Verso Paper Holdings LLC

(Exact name of registrant as specified in its charter)

 

 

 

Delaware   333-142283   56-2597634

(State or other jurisdiction

of incorporation)

 

(Commission

File No.)

 

(IRS Employer

Identification No.)

6775 Lenox Center Court, Suite 400

Memphis, Tennessee 38115-4436

(Address of principal executive offices)

(901) 369-4100

(Registrant’s telephone number, including area code)

N/A

(Former name or former address, if changed since last report)

 

 

Check the appropriate box below if the Form 8-K filing is intended to simultaneously satisfy the filing obligation of the registrant under any of the following provisions (see General Instruction A.2. below):

 

¨ Written communications pursuant to Rule 425 under the Securities Act (17 CFR 230.425)

 

¨ Soliciting material pursuant to Rule 14a-12 under the Exchange Act (17 CFR 240.14a-12)

 

¨ Pre-commencement communications pursuant to Rule 14d-2(b) under the Exchange Act (17 CFR 240.14d-2(b))

 

¨ Pre-commencement communications pursuant to Rule 13e-4(c) under the Exchange Act (17 CFR 240.13e-4(c))

 

 

 


Item 7.01 Regulation FD Disclosure

Exchange Offer and Consent Solicitation

On March 28, 2012, Verso Paper Holdings LLC (“Verso Holdings”), a wholly owned subsidiary of Verso Paper Corp. (together with Verso Holdings, the “Registrants”) and Verso Paper Inc., a subsidiary of Verso Holdings (together with Verso Holdings, the “Issuers”) (1) launched an offer (the “Exchange Offer”) to issue up to $180.2 million aggregate principal amount of a new series of 9.75% secured notes due 2019 (the “New Notes”) in exchange for any and all of the Issuers’ outstanding $180.2 million aggregate principal amount of outstanding second priority senior secured floating-rate notes due 2014 (the “Old Notes”), and (2) in conjunction with the Exchange Offer and on the terms and subject to the conditions set forth in the Issuers’ confidential offering memorandum and consent solicitation statement, dated March 28, 2012, commenced a simultaneous solicitation (the “Consent Solicitation”) of the consents (the “Consents”) from the holders of the Old Notes to waivers of, and proposed amendments to, certain covenants in the Indenture, dated as of August 1, 2006, by and among the Issuers, the guarantors named therein, and Wilmington Trust FSB, as trustee, pursuant to which the Old Notes were issued (the “2014 Indenture”). A copy of the news release related to the Exchange Offer and Consent Solicitation is attached as Exhibit 99.1.

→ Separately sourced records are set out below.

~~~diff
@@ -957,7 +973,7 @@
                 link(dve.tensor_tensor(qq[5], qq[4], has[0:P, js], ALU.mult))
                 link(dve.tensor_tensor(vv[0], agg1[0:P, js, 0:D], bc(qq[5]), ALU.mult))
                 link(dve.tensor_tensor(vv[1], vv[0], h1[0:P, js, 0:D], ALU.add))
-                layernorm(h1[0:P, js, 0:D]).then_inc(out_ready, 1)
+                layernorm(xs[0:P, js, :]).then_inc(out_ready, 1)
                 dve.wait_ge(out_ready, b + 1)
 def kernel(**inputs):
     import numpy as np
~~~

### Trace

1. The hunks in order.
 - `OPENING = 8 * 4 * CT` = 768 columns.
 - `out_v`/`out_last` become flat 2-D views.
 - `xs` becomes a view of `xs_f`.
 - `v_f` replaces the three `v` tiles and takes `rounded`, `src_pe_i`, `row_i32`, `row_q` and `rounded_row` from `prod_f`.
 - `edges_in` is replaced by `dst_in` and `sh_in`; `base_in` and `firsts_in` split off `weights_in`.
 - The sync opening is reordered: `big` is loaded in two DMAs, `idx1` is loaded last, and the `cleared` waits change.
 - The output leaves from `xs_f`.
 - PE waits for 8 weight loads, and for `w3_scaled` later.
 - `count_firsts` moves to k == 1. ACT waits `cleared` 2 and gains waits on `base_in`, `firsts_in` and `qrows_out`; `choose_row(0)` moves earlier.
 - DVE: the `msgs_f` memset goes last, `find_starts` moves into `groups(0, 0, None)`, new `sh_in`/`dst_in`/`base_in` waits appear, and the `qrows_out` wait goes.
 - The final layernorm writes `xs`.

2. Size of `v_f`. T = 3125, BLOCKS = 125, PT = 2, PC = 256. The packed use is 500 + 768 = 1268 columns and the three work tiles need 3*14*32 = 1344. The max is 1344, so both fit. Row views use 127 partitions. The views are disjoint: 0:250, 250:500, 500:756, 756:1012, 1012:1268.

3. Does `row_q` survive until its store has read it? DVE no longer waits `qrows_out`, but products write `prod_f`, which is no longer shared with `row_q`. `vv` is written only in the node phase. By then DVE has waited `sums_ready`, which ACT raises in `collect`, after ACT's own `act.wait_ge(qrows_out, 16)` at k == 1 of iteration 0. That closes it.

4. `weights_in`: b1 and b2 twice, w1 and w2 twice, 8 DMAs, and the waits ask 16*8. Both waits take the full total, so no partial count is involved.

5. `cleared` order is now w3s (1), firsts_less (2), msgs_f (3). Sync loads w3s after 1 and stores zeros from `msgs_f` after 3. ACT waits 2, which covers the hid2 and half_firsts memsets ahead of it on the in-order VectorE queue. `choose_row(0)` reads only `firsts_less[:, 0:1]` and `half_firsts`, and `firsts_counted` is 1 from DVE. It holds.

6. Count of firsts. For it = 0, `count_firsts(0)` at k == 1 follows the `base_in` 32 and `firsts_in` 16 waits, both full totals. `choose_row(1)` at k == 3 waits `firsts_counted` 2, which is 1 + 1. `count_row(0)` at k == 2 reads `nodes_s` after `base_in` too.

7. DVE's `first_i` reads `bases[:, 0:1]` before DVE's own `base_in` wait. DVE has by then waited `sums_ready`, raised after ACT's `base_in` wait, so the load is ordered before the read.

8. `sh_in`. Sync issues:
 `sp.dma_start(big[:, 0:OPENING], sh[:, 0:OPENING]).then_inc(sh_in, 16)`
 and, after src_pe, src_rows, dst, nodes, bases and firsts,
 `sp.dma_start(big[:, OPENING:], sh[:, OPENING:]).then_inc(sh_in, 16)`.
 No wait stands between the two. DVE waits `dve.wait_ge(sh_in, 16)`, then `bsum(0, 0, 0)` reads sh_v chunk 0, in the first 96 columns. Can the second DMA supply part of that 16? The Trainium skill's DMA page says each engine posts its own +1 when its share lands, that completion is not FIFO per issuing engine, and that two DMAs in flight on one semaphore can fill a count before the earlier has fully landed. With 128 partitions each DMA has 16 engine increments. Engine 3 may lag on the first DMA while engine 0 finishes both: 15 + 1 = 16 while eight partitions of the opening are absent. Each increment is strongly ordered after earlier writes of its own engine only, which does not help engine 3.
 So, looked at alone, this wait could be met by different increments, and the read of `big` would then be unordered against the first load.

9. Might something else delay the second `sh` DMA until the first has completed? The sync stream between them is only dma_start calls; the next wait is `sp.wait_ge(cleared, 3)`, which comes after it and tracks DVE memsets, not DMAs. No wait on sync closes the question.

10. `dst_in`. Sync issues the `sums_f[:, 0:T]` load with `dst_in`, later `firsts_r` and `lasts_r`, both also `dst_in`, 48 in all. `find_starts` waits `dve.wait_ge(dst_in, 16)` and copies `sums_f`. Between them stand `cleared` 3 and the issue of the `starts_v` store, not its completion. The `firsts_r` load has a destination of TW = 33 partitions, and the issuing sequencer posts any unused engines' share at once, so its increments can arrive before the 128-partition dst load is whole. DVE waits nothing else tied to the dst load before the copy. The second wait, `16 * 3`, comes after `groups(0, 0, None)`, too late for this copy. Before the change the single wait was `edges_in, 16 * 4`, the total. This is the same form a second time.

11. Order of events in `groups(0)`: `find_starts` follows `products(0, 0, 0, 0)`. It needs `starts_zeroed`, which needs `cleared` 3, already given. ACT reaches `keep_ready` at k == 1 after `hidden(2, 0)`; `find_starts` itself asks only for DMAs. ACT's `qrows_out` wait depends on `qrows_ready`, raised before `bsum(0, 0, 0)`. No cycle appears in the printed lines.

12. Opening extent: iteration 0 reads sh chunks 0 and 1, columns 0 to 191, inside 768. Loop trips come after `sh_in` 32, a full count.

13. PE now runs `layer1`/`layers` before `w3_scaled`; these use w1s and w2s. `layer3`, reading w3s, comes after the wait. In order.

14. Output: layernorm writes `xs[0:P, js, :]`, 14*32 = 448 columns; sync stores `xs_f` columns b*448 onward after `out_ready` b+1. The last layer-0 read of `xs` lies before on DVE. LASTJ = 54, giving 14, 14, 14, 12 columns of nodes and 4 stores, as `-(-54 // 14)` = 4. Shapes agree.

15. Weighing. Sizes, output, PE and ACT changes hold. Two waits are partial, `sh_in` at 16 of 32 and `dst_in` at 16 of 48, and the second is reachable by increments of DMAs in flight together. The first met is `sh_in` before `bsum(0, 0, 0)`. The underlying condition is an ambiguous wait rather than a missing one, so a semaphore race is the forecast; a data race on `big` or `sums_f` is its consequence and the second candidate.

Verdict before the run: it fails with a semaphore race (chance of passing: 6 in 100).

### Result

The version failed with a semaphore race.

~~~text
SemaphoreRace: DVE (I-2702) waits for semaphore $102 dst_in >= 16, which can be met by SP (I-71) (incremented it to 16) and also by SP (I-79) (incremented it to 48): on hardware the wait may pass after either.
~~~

Holders of Old Notes who tender their Old Notes and give their Consents prior to 5:00 p.m., New York City Time, on April 10, 2012 (as may be extended, the “Early Tender Date”) will be entitled to receive total consideration of $1,000.00 principal amount of New Notes in exchange for each $1,000.00 principal amount of Old Notes. Such total consideration includes $50.00 principal amount of New Notes per $1,000.00 principal amount of Old Notes as an early tender fee (the “Early Tender Fee”). Holders of Old Notes who do not tender their Old Notes prior to the Early Tender Date will not be entitled to receive the Early Tender Fee and will only receive $950.00 principal amount of New Notes as exchange consideration.

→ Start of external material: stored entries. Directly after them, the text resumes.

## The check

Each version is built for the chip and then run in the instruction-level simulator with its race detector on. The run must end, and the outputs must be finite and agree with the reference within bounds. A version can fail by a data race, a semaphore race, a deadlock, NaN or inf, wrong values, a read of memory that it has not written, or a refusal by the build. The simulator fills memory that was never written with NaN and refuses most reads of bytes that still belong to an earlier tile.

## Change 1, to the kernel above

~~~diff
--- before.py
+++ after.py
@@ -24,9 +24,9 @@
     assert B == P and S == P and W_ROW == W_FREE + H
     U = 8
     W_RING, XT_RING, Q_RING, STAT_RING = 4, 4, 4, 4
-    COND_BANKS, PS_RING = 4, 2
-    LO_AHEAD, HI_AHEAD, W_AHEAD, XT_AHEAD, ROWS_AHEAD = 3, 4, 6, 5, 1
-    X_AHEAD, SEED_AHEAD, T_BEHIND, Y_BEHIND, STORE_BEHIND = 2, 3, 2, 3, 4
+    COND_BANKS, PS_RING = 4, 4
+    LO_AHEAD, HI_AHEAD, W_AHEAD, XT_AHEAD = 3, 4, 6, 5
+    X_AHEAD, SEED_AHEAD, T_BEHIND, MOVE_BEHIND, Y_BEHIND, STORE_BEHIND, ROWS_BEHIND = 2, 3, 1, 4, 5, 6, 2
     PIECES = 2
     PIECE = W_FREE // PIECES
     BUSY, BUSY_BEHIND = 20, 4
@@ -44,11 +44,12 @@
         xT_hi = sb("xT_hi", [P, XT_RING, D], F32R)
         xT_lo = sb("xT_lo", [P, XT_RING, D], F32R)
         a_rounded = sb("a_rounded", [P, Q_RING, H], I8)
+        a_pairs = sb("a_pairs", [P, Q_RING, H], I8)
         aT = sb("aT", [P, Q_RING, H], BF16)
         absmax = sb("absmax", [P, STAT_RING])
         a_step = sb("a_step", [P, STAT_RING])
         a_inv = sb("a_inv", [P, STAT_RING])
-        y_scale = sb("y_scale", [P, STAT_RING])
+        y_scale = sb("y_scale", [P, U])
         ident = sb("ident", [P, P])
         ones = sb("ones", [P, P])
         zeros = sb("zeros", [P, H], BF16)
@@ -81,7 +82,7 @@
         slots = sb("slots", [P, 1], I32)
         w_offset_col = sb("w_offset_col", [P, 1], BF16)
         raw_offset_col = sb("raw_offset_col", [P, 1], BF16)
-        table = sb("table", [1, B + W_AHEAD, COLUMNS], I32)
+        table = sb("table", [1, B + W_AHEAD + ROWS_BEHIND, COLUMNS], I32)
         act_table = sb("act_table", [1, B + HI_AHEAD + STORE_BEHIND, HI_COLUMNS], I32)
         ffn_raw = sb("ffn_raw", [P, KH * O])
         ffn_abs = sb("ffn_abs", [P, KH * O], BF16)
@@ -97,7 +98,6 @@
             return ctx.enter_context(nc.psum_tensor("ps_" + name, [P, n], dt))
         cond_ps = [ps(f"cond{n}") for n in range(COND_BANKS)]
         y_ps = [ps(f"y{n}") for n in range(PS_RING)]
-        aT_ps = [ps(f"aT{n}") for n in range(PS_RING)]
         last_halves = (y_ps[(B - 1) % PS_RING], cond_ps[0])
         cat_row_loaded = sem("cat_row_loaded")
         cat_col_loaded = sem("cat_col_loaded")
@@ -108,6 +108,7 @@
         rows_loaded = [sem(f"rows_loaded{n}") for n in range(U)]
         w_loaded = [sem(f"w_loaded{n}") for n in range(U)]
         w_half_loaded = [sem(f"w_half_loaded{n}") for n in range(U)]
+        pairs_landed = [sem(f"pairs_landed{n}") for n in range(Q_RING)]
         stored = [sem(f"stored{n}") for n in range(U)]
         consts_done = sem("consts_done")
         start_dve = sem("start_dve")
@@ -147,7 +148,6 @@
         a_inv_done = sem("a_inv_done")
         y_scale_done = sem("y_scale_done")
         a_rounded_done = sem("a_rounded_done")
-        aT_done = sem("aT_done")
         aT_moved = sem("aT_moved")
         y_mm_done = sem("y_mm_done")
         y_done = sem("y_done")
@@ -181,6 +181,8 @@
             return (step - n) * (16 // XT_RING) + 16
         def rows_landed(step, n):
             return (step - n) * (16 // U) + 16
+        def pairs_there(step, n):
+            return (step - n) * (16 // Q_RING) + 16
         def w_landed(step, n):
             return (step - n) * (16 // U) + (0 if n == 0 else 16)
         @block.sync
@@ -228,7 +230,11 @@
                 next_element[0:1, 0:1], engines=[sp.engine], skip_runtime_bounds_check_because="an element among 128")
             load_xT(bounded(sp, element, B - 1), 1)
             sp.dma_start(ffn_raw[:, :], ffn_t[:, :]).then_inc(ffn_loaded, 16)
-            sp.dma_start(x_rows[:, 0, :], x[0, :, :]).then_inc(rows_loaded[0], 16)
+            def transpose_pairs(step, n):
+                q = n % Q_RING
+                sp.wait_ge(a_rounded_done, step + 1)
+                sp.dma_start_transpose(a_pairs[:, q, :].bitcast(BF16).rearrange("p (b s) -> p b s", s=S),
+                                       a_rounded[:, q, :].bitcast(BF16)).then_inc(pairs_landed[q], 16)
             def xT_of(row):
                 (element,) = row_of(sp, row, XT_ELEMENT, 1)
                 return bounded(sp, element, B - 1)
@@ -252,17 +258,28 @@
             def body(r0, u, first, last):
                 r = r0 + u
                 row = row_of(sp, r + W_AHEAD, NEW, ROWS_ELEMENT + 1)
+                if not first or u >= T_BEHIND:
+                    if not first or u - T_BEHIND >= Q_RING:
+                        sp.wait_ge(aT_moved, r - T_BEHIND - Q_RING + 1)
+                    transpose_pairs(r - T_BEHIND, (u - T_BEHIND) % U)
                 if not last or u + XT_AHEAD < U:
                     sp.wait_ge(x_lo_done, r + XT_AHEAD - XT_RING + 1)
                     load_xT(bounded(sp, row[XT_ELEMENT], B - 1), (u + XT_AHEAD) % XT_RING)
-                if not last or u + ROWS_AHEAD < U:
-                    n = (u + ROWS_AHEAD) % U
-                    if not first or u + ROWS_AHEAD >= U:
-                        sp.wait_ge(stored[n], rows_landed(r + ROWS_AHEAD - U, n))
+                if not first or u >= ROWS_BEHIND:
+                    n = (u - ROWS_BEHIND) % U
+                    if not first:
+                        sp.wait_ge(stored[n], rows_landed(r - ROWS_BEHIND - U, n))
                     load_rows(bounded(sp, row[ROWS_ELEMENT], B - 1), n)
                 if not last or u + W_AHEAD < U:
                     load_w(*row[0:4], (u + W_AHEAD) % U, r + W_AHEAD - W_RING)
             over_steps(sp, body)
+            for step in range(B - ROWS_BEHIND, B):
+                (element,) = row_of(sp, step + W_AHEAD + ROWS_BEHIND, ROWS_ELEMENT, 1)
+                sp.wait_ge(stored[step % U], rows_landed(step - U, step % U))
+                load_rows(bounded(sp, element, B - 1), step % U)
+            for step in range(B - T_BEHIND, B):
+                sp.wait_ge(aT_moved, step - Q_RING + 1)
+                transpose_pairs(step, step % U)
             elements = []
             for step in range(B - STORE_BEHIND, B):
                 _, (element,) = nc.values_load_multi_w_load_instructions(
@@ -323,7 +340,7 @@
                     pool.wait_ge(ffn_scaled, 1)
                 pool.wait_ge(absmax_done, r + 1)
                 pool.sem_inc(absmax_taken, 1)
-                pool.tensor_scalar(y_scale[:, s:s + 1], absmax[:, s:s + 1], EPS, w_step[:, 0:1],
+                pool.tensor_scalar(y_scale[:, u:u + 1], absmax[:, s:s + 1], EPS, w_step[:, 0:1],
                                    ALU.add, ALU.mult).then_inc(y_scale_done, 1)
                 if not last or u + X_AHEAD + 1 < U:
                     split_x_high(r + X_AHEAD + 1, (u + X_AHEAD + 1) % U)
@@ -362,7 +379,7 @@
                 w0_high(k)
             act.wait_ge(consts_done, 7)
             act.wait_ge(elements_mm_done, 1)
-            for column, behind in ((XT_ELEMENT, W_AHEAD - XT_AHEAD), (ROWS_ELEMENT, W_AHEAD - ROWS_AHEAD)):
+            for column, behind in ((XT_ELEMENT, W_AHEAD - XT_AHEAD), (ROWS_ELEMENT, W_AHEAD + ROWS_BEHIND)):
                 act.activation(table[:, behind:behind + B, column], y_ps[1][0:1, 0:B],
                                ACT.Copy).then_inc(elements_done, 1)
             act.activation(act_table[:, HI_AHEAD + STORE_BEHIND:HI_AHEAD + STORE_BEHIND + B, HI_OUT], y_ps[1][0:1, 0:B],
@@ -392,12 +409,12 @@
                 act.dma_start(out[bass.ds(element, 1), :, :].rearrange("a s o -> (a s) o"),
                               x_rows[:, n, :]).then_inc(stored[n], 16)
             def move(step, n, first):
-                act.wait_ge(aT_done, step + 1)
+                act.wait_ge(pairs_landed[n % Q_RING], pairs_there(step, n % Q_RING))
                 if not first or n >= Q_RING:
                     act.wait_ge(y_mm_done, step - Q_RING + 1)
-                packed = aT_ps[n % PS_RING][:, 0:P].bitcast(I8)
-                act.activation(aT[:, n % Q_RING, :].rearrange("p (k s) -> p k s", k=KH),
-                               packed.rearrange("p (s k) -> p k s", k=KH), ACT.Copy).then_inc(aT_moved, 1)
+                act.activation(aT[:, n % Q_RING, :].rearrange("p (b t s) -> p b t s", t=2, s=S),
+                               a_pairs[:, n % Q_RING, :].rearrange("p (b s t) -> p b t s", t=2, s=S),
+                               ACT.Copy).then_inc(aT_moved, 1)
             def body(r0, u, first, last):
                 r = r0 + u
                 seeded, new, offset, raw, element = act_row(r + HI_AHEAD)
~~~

In the Consent Solicitation, the Issuers are seeking Consents to (i) eliminate or waive substantially all of the restrictive covenants contained in the 2014 Indenture and the Old Notes, (ii) eliminate certain events of default, (iii) modify covenants regarding mergers and consolidations, and (iv) modify or eliminate certain other provisions, including, in some cases, certain provisions relating to defeasance, contained in the 2014 Indenture and the Old Notes (the “Proposed Amendments”). In addition, the Issuers are separately seeking Consents to authorize release of the liens and security interests in the collateral securing the Old Notes as contemplated by the 2014 Indenture (the “Collateral Release”). In order to be adopted, the Proposed Amendments must be consented to by the holders of a majority of the outstanding principal amount of Old Notes then outstanding. In order to be adopted, the Collateral Release must be consented to by the holders of at least two-thirds in aggregate principal amount Old Notes then outstanding. Holders who tender their Old Notes in the Exchange Offer will be deemed to have given their Consents to both the Proposed Amendments and the Collateral Release with respect to those tendered Old Notes.

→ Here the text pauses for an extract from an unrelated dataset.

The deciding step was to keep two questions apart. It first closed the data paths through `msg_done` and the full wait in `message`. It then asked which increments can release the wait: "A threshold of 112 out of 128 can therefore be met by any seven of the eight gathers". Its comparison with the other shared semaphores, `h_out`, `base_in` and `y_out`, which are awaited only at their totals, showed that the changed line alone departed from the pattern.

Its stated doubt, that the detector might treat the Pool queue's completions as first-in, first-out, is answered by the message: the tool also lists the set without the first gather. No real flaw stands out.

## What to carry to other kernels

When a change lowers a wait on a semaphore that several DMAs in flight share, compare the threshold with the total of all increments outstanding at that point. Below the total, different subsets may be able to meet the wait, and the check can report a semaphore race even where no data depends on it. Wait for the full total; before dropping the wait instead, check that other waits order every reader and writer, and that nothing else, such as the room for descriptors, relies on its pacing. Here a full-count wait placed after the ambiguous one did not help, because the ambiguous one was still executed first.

The Issuers intend to enter into a supplemental indenture to effectuate the Proposed Amendments promptly after the receipt of the requisite Consents for the Proposed Amendments. To the extent requisite Consents for the Collateral Release have also been received, such supplemental indenture will also include the Collateral Release. To the extent that the requisite Consents for the Collateral Release have not been obtained at the time such supplemental indenture is executed, such supplemental indenture will not include provisions effecting the Collateral Release, but if such requisite Consents for the Collateral Release are later obtained, the Issuers will execute another supplemental indenture providing for the Collateral Release, promptly after receipt of the requisite Consents for the Collateral Release. Each of the foregoing supplemental indentures will be effective immediately upon execution thereof, but the provisions thereof will not be operative until all of the Old Notes that have been tendered prior to the date of such supplemental indenture have been accepted for payment and paid for in accordance with the terms of the Exchange Offer and Consent Solicitation.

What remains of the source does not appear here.